Joe Biden was on track to do the kind of trust busting we needed to do in order to start getting prices down. He had already gotten inflation to around 2%. But Trump wanted 2 trillion and billionaire tax cuts and to get that he needed to raise taxes on you. So he did tariffs. Basically a national sales tax so he could pick your pocket and put the money in his pocket and the pockets of his billionaire buddies who bankrolled his campaign. Meanwhile he's gotten millions of dollars from the trusts Biden was going to bust. So you can imagine what happened to those investigations...

Affordability is a political problem and we aren't going to solve it by electing convicted felons with multiple credible rape accusations.

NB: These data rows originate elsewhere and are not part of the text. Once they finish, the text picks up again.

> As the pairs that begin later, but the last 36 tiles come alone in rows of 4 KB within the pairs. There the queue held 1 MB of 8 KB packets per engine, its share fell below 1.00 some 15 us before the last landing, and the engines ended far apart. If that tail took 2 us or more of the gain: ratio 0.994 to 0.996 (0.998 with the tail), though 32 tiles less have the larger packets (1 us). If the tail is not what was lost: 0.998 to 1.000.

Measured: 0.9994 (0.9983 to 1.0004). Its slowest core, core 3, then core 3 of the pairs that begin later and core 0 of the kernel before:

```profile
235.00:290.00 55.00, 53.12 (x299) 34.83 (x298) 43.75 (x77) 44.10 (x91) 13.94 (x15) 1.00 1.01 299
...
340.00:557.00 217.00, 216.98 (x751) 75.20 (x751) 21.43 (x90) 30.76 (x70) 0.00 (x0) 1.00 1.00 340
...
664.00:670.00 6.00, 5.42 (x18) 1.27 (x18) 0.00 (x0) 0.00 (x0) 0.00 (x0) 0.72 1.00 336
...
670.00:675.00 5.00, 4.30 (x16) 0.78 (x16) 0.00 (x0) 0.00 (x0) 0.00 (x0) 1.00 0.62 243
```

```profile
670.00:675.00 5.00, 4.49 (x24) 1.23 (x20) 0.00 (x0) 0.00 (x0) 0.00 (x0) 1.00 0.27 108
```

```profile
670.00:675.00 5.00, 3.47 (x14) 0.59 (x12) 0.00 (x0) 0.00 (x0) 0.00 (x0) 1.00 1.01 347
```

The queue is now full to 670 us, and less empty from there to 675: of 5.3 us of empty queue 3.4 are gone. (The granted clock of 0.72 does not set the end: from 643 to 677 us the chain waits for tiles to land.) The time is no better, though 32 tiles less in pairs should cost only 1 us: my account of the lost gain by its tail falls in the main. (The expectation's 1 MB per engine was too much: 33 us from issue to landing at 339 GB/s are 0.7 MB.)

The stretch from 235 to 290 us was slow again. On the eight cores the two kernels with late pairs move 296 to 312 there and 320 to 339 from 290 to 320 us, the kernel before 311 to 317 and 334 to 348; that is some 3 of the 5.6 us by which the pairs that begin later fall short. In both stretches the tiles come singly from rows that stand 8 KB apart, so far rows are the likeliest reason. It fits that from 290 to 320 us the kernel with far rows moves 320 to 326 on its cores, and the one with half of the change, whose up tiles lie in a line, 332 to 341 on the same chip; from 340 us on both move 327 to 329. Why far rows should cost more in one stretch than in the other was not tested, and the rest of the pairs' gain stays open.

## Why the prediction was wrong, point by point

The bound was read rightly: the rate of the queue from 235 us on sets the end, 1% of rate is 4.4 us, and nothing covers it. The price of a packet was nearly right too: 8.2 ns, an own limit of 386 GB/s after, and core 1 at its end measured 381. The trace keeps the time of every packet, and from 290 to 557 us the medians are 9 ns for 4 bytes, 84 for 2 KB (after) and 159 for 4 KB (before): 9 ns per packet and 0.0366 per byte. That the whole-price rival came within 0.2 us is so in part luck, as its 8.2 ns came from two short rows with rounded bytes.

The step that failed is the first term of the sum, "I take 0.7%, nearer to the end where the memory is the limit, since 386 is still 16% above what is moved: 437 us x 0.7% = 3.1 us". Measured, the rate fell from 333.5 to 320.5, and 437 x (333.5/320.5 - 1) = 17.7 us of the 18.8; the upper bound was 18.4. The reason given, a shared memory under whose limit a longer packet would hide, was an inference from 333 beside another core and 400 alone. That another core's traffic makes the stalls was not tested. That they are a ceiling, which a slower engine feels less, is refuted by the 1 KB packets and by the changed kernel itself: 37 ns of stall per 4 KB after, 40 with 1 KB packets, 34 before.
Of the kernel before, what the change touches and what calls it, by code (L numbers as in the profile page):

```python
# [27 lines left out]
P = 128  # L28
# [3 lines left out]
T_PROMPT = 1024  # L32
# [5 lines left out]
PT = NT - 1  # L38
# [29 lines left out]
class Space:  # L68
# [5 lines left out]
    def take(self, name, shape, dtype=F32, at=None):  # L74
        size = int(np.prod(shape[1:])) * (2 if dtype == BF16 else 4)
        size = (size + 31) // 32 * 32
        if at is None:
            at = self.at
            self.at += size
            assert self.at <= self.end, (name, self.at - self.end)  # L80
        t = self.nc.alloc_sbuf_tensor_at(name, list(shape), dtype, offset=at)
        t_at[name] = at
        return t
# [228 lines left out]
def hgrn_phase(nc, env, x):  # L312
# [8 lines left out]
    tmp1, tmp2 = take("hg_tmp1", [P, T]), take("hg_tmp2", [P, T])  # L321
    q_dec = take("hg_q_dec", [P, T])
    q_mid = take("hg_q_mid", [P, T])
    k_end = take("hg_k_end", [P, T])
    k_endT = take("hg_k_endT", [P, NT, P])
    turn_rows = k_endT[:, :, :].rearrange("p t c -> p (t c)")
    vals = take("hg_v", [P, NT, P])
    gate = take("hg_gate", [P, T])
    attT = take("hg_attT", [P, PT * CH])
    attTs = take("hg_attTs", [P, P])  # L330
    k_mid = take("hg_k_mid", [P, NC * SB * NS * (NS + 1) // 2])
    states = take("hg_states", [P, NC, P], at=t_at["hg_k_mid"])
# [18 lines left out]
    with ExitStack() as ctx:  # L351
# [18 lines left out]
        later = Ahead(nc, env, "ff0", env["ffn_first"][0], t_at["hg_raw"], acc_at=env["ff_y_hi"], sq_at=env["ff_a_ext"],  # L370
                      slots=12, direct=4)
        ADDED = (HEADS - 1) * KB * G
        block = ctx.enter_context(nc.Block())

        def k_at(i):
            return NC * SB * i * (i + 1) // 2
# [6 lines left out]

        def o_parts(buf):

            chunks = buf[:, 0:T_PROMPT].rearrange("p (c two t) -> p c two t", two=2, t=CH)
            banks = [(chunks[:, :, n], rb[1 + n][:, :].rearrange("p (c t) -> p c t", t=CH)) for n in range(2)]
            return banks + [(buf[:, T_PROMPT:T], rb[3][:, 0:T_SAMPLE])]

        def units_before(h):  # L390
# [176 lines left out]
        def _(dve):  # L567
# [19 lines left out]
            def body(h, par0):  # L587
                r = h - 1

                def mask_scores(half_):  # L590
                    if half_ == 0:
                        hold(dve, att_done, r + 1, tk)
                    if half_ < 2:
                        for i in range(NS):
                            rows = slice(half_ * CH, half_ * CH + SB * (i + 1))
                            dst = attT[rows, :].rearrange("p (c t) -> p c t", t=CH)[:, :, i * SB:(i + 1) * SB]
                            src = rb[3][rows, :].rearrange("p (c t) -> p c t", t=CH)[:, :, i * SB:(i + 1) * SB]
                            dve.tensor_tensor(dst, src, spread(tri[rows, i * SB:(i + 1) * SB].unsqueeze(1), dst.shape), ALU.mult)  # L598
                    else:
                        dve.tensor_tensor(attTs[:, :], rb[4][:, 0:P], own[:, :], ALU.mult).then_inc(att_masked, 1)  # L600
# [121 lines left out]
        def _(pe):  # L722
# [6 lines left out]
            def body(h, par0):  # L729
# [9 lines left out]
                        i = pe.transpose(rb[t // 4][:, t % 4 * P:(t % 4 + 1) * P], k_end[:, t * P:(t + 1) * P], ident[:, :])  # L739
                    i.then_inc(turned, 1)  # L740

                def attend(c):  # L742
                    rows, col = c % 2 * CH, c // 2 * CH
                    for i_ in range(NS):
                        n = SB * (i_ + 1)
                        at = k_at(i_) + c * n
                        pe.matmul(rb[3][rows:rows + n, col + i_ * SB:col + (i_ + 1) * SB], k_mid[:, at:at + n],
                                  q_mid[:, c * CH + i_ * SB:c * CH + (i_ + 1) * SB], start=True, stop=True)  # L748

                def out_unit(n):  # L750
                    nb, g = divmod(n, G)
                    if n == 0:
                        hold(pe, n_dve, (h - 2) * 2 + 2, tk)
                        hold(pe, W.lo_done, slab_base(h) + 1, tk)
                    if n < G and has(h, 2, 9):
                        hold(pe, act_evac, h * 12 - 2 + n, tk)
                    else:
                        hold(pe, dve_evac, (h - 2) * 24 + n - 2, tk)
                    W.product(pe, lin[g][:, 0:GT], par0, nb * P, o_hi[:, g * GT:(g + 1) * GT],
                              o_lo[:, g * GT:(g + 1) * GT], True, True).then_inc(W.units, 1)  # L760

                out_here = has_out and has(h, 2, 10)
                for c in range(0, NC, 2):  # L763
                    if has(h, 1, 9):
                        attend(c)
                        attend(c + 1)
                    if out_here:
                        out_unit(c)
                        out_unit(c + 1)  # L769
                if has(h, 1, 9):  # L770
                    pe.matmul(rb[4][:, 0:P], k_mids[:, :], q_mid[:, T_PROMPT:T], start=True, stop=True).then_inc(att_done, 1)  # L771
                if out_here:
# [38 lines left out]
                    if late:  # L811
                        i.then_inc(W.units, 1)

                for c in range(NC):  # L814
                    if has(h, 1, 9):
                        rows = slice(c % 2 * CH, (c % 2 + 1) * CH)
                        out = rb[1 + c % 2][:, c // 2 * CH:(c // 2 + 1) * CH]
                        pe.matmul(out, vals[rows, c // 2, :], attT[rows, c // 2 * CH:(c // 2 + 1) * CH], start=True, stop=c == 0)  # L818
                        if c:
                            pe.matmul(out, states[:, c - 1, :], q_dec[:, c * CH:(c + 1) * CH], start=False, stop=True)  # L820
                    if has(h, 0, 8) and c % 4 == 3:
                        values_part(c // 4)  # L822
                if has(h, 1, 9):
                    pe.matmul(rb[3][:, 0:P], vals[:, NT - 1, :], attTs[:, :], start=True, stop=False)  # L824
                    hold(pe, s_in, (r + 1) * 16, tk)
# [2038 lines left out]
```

Comment Remember the same people scaring you with this (Score 1) 9

Are the same people who want put these back doors in your devices so they can monitor "criminals".

I'm not saying we ease off to Chinese, we got to keep that cold war going somehow or people are going to start trying to cut the fence budgets and redirect them to education and we can't have that now can we?

But maybe ask if you're the dog the tail is wagging.

Comment Even less competition now (Score 1) 69

I mean it's for streaming and you can live without that but you can expect prices to go up now. They will pay for this buyout by jacking up prices.

Sure you can sail the seven seas for Netflix but you can't do that for food. I mean you can but eventually you will probably get caught and thrown in prison...

Fun fact Joe Biden was in the process of breaking up several of the trusts that were artificially raising food prices. Like the egg producers that were colluding and the beef slaughterhouses of which there are only four viable ones left...

You can imagine what happened to that work after Biden lost the election. Meanwhile Donald Trump got 5 million from one of the beef slaughterhouse companies.

Oh and don't expect other big corporations to save you. They just Sue the Monopoly trusts every few years and get a chunk of money from them to make up the difference. They do not pass those costs savings on to you.

But hey, If you go to Starbucks the girl who hands you your coffee might say Merry Christmas. Seems like a fair trade for a 20% increase in your grocery bills every couple of years...

Comment Swing voters are real (Score 2) 80

People change their minds all the time because they are wishy-washy. They're confused because they don't have a lot of good information available and they don't have the skills and training to parse what they do have.

So you can do a 6-week ad blitz and change 3 to 5% of The public's opinion on pretty much any issue which is more than enough in a winner-take-all first past the post voting system to win the election.

This is why musk gave Trump $250 million dollars right before the end of the election.